Silja Klepp and Johannes Herbeck also focus on small island states, this time with a view to advancing discussion on climate migration, an issue which – as is too well known – has long seemed blocked within the international institutions mandated to tackle it. As the authors point out, the mainstream debate has moved in a counter-intuitive direction – on one hand, de-emphasizing the whole notion of a climate-migration link (preferring to focus on the complexity of inter-related factors necessary to trigger the mass mobilization of populations), and, on the other, rearticulating migration as a legitimate adaptation response (as though climate change were merely a ‘natural’ phenomenon). The pre-emptive move appears to be to reframe climate migration as a primarily national or regional problem, which, Klepp and Herbeck point out, tends to reinforce ‘racialized imaginative geographies that run counter to attempts to connect the debate to climate justice considerations’. The ‘anti-politics machine’ of western development co-operation works to obscure ‘questions of regional and global responsibility and solidarity, as well as historical and current power relationships and dependencies’. At the same time, they note, ‘oversimplified accounts of the connections between environmental change and migration are a significant part of a broader securitization discourse that depicts climate change as an increasing threat to national security’. In consequence, climate migration policy is ‘characterized by ad-hoc solutions … rather than by the development of a global solution’.
In contrast to all this, Klepp and Herbeck describe the negotiations that have been underway among a number of South Pacific islands aiming to respond pragmatically to the extraordinary challenges already being felt in the region while remaining sensitive both to the complexity of actual circumstances and to broader notions of justice. Migration debates in Kiribati and Fiji, extending to the renegotiation of existing arrangements with New Zealand, are concerned with ‘concrete, local, social and connective questions around climate justice’, resisting a collapse into developmental and security nostrums. The authors wish to show how the ‘language of justice [can] work not only as a neutral medium in societal debates but also as a “technology of power”’ capable of moving debate forward if applied at the right moment. Klepp and Herbeck propose that the debates on the environmental-migrant nexus in these islands ‘inaugurate [a] more connective, post-colonial response’ that can repoliticize migration discourse globally.

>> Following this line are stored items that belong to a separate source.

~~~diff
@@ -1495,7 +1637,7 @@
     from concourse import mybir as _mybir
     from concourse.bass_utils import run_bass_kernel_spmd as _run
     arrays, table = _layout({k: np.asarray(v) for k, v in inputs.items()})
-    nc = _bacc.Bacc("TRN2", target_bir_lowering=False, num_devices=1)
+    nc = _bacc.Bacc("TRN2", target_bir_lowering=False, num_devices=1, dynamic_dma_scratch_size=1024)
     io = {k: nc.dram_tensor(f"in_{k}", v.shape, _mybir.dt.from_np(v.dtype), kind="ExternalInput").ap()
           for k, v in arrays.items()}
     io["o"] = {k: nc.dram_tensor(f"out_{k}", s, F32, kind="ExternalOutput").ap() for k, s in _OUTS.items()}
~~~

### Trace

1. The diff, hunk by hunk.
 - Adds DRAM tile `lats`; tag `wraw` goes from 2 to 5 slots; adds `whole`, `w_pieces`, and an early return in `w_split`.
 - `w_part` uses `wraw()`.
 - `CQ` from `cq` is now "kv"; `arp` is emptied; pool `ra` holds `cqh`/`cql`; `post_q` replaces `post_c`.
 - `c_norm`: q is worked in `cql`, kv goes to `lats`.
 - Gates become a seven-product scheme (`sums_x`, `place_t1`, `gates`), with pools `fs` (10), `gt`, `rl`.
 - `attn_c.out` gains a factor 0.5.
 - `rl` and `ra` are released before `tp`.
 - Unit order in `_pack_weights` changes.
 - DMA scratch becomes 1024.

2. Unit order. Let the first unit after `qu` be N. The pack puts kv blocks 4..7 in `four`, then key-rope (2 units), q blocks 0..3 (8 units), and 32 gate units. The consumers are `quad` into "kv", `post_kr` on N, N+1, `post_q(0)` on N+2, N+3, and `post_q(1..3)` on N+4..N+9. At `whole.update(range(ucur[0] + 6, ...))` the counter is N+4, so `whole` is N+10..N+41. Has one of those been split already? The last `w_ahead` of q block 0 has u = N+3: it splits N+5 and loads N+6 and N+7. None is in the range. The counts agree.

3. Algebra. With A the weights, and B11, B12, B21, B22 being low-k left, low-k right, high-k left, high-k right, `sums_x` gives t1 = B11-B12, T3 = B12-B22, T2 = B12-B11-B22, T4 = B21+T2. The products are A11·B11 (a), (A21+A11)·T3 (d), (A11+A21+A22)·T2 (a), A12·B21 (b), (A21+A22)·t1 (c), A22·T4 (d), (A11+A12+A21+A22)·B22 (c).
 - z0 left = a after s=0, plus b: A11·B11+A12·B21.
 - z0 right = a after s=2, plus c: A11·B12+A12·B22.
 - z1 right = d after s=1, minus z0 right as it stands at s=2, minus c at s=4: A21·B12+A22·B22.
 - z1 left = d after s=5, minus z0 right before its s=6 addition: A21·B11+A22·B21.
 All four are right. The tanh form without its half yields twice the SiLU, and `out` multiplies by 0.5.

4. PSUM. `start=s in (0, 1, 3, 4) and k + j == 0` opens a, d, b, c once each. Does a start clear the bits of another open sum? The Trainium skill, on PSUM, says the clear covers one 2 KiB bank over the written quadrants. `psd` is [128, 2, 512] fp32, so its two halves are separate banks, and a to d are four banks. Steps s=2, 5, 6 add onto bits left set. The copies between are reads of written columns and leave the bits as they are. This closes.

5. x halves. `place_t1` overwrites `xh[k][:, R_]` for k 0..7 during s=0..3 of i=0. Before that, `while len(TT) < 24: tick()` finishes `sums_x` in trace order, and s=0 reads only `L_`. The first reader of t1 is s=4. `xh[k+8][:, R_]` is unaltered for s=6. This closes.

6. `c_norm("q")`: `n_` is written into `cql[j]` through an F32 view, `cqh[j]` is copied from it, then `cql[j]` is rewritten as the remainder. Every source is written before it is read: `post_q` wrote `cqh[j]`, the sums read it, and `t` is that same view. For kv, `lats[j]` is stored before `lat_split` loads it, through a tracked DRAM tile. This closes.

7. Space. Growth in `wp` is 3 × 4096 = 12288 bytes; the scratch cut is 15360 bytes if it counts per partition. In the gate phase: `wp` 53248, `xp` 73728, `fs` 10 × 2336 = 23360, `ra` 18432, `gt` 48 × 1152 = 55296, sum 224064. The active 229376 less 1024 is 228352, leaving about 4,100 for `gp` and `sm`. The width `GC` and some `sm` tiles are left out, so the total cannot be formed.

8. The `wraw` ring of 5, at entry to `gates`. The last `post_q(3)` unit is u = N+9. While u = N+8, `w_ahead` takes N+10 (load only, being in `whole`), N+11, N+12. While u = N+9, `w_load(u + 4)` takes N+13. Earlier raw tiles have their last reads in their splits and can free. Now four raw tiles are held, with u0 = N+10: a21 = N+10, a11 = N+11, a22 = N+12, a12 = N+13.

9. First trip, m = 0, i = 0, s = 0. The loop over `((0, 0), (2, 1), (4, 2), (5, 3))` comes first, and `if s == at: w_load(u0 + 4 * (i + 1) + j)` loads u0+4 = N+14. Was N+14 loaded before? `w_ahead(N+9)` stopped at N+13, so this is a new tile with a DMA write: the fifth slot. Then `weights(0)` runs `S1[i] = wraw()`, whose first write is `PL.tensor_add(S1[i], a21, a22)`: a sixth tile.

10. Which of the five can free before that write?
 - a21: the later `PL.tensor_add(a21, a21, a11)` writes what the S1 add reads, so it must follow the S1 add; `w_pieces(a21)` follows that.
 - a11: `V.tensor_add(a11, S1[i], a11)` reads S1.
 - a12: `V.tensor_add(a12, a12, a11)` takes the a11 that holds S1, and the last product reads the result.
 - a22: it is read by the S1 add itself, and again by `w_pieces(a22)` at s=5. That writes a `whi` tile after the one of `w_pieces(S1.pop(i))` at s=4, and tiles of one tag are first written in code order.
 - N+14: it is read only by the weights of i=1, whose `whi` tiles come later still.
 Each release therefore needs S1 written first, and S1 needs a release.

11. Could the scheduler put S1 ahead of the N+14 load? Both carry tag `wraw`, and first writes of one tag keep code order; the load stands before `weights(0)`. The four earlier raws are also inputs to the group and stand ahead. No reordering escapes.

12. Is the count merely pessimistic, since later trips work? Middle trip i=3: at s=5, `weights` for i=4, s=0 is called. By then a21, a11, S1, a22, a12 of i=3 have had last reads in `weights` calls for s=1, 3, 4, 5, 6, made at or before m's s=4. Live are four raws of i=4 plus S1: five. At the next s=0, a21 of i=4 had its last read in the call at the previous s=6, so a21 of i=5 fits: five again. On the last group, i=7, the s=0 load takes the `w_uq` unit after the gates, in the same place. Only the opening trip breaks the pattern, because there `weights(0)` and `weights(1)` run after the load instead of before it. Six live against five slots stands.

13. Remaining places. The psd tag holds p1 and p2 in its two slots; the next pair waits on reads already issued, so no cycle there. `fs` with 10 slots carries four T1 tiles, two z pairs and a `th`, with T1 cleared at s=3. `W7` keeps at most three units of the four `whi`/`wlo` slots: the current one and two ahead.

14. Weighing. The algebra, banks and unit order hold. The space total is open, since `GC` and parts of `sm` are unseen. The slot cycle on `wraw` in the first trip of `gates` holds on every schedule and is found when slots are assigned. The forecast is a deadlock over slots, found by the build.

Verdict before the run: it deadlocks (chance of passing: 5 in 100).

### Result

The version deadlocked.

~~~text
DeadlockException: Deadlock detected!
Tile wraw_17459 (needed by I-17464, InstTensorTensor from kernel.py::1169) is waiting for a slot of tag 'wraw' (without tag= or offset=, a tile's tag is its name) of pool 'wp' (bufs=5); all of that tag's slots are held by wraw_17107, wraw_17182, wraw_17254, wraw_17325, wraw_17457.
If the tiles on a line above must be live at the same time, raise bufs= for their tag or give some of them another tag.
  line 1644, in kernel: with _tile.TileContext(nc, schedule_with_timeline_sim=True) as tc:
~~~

Klepp and Herbeck's research has an empirical dimension, in so far as they base some of their conclusions on interviews undertaken with negotiators from the islands concerned, Kiribati and Fiji. Christopher Jeffords, in his article in this issue, also takes an empirical approach to the relationship between the existence of constitutional environmental rights (in legislative or constitutional form) and the actual improvement of human rights (in this case, the right to water), in practice.
Contributing to a nascent literature quantitatively examining the relationships between constitutional environmental rights (CER) provisions and environmental outcomes, the primary aim of Jeffords’ analysis is to test ‘whether or not the presence of CER provisions, and the subsequent number of language categories, have any effect on the access to sanitation and water measures’.
According to Jeffords, 125 countries now have environmental rights provisions of some sort, while the numbers for those lacking access to ‘improved drinking water’ have been falling precipitously, with 2.3 billion people gaining access between 1990 and 2012. To what extent is the latter due to the former? Controlling for the length of time during which a provision has been in force, Jeffords finds a positive, statistically significant, association between older environmental rights provisions and access to improved water sources. However, no such association is found for access to improved sanitation (also an element of the right to water), with 2.5 billion people in developing countries still deprived. Jeffords’ analysis points up an intriguing difference between countries with British (ie, common law) colonial backgrounds and those with French legal origins. It seems that while countries with French legal origins are more likely to include broader economic and social rights in their constitutions, former British colonies that constitutionalize environmental rights are more likely to put them to use. This distinction between these two omnipresent juridical cultures opens a space for further research to ‘uncover the reasons why legal origins matter for environmental outcomes, specifically through constitutional avenues’.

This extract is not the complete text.